Application Porting and Resource Scheduling for Super-intelligent Computing Systems by Prof Tang Shanjiang

13 Nov 2025 11.00 AM - 12.00 PM LT4 Current Students, Industry/Academic Partners

Abstract

With the advancement of China's "East West Computing" project and the construction of E-class supercomputers, how to efficiently utilize this world-class computing power to solve the "last mile" problem from "system construction" to "application usability" has become a key challenge. This talk focuses on the two core aspects of large-scale super intelligent computing systems - application porting optimization and resource scheduling management. It systematically introduces our innovation and practice in building an autonomous and controllable full stack technology system.

In terms of application porting optimization, we have made key breakthroughs in major national fields such as astronomy, meteorology, and fluid simulation, targeting domestically produced heterogeneous multi-core architectures. By developing specialized operators, efficient compression, and mixed precision calculation techniques, the astronomical cross validation calculation time has been successfully reduced to the second level, achieving high time assimilation and simulation of meteorological forecasts, and supporting efficient visualization of PB level flow field data, significantly reducing transplant costs and improving the scalability of millions of cores.

In terms of resource scheduling optimization, we propose innovative scheduling strategies to achieve efficient and fair utilization of computing power resources. A game theory based soft fair resource allocation method is proposed for cloud computing environments; We have developed AI based I/O automatic tuning technology for HPC systems, which has improved the performance of some tasks by over 20 times; At the same time, a cross domain heterogeneous computing power collaborative scheduling mechanism is being constructed to meet the complex requirements of future intelligent computing systems.

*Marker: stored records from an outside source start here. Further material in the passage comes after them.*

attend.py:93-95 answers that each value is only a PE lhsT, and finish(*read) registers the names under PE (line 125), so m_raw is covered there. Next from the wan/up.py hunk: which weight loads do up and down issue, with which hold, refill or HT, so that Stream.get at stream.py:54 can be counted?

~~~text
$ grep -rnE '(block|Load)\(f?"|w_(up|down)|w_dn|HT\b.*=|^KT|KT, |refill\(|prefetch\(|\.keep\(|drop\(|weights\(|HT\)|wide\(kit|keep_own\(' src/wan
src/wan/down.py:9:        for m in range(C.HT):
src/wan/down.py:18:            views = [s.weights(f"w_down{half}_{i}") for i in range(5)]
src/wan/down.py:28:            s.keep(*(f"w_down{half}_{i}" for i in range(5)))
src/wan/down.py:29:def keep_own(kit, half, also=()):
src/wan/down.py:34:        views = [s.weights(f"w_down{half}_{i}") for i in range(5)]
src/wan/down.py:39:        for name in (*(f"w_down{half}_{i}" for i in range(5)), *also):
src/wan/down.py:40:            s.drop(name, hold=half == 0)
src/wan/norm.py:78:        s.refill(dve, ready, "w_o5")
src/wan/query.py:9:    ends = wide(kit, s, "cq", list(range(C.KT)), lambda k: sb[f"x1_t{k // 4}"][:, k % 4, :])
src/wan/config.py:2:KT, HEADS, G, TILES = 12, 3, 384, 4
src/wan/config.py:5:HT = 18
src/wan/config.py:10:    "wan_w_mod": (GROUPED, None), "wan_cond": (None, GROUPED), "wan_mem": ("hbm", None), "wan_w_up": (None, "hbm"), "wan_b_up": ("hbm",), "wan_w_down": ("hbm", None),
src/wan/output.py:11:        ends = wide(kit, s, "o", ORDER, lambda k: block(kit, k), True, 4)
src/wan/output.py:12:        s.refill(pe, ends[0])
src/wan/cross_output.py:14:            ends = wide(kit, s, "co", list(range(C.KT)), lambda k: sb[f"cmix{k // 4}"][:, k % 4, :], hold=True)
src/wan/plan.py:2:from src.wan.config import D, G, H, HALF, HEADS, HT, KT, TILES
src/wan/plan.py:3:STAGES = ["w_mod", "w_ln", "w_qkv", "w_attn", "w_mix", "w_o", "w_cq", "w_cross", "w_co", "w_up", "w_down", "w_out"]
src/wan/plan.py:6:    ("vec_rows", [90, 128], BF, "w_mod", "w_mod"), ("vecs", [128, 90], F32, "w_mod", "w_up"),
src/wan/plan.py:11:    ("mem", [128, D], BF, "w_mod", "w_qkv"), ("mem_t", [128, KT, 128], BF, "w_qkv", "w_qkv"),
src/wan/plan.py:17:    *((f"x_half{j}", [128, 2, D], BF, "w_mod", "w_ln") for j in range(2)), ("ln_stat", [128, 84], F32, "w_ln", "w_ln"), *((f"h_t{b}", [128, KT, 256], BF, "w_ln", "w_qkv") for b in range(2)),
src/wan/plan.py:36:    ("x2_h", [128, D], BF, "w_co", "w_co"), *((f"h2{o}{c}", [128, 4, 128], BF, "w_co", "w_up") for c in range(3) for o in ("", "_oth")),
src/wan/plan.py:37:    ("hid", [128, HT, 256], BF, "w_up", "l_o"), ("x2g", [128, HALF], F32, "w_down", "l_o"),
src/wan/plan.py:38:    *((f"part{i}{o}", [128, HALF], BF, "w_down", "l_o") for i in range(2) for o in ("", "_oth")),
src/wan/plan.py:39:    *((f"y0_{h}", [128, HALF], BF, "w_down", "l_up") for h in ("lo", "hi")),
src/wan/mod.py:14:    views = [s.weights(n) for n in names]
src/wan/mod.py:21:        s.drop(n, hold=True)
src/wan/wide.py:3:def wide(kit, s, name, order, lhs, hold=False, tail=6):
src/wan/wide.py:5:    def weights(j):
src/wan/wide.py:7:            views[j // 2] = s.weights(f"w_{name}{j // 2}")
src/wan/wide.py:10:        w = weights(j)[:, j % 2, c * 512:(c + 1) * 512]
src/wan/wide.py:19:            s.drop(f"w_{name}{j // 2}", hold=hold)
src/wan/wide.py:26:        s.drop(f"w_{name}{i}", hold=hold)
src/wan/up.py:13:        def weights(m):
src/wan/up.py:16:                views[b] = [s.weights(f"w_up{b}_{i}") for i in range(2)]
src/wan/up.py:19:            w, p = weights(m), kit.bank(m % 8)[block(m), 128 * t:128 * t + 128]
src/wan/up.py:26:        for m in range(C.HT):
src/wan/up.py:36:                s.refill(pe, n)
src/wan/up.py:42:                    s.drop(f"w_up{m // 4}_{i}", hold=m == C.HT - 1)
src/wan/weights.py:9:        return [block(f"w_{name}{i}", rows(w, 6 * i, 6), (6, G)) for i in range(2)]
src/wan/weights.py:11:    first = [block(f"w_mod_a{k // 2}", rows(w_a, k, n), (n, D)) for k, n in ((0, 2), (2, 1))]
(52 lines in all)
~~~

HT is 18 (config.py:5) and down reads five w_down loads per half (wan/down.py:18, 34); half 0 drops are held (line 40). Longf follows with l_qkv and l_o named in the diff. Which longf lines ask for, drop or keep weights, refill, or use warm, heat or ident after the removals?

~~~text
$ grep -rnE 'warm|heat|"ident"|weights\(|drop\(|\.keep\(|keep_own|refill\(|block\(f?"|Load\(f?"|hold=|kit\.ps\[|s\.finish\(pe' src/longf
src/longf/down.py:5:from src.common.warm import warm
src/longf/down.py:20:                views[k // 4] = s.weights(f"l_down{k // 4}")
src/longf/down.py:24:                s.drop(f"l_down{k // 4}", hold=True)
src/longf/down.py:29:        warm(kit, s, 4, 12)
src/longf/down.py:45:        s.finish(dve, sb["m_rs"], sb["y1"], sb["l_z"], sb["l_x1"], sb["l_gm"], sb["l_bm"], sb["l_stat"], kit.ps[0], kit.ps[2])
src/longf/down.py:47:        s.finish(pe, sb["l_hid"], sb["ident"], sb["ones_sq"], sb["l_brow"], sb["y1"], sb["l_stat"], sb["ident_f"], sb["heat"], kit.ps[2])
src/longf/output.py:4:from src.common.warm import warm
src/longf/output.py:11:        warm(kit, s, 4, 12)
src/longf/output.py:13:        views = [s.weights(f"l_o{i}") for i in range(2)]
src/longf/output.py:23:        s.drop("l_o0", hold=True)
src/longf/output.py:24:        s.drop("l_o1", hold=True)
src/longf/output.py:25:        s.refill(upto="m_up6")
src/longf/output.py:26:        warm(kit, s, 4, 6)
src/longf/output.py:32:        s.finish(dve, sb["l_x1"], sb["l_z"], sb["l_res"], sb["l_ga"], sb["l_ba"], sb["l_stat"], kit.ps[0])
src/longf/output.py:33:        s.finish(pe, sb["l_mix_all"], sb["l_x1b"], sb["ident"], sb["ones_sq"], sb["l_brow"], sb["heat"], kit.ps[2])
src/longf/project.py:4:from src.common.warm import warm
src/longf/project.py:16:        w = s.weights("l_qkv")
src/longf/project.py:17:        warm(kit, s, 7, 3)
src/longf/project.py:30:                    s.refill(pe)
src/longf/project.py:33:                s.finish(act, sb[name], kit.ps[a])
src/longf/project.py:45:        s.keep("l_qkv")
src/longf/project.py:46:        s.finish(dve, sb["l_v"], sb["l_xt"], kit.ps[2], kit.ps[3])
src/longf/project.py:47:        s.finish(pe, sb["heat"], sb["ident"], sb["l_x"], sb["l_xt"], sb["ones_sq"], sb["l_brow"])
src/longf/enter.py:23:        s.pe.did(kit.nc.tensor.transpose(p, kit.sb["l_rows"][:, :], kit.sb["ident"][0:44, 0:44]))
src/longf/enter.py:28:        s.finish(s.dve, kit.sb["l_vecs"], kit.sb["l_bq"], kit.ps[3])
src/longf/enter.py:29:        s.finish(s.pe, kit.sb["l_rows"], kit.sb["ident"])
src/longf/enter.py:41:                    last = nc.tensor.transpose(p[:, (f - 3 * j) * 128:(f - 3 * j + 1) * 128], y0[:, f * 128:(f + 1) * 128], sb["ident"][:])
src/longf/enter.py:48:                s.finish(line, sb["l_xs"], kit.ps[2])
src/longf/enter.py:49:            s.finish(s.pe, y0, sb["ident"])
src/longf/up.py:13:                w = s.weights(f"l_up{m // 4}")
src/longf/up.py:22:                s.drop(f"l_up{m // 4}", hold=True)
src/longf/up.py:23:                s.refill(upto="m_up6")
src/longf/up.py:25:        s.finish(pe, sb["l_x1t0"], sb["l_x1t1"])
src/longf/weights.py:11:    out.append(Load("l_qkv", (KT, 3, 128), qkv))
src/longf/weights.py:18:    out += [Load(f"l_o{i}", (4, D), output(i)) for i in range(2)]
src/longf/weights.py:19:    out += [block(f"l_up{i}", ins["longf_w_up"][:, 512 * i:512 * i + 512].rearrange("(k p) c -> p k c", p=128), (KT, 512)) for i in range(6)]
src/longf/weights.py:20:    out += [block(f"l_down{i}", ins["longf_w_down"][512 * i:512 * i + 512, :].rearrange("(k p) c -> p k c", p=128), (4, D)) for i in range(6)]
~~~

This study has been successfully applied to major projects such as the National Astronomical Data Center and the Numerical Wind Tunnel, forming a full stack technology system covering from low-level applications to system scheduling, which has effectively promoted the practical process of domestic supercomputing.

 

Biography

Tang Shanjiang is currently an associate professor and doctoral supervisor at the School of Computer Science and Technology, Tianjin University. He is a visiting scholar at Pengcheng National Laboratory and a pillar of the Ministry of Education Huawei "Intelligent Base". He was awarded the ACM SIGHPC China New Star Award in 2022. Simultaneously serving as a high-performance computing expert at the National Supercomputing Tianjin Center, an expert in the Smart Hospital Co construction Project of Tianjin First Central Hospital, and a member of the Expert Committee of the Key Laboratory of Medical Journal Knowledge Mining and Service of the National Press and Publication Administration. Obtained a PhD in Computer Engineering from Nanyang Technological University in Singapore in 2015, and obtained a Bachelor's degree in Software Engineering and a Master's degree in Computer Software and Theory from Tianjin University in 2008 and 2010, respectively. Long term commitment to research in high-performance computing, intelligent computing, big data, and other fields. Published over 60 academic papers in international conferences and journals such as SC, TKDE, TPDS, TSC, TCC, etc., led 2 National Natural Science Foundation projects, 2 key sub projects of the Ministry of Science and Technology, and 1 key project of Tianjin Natural Science Foundation.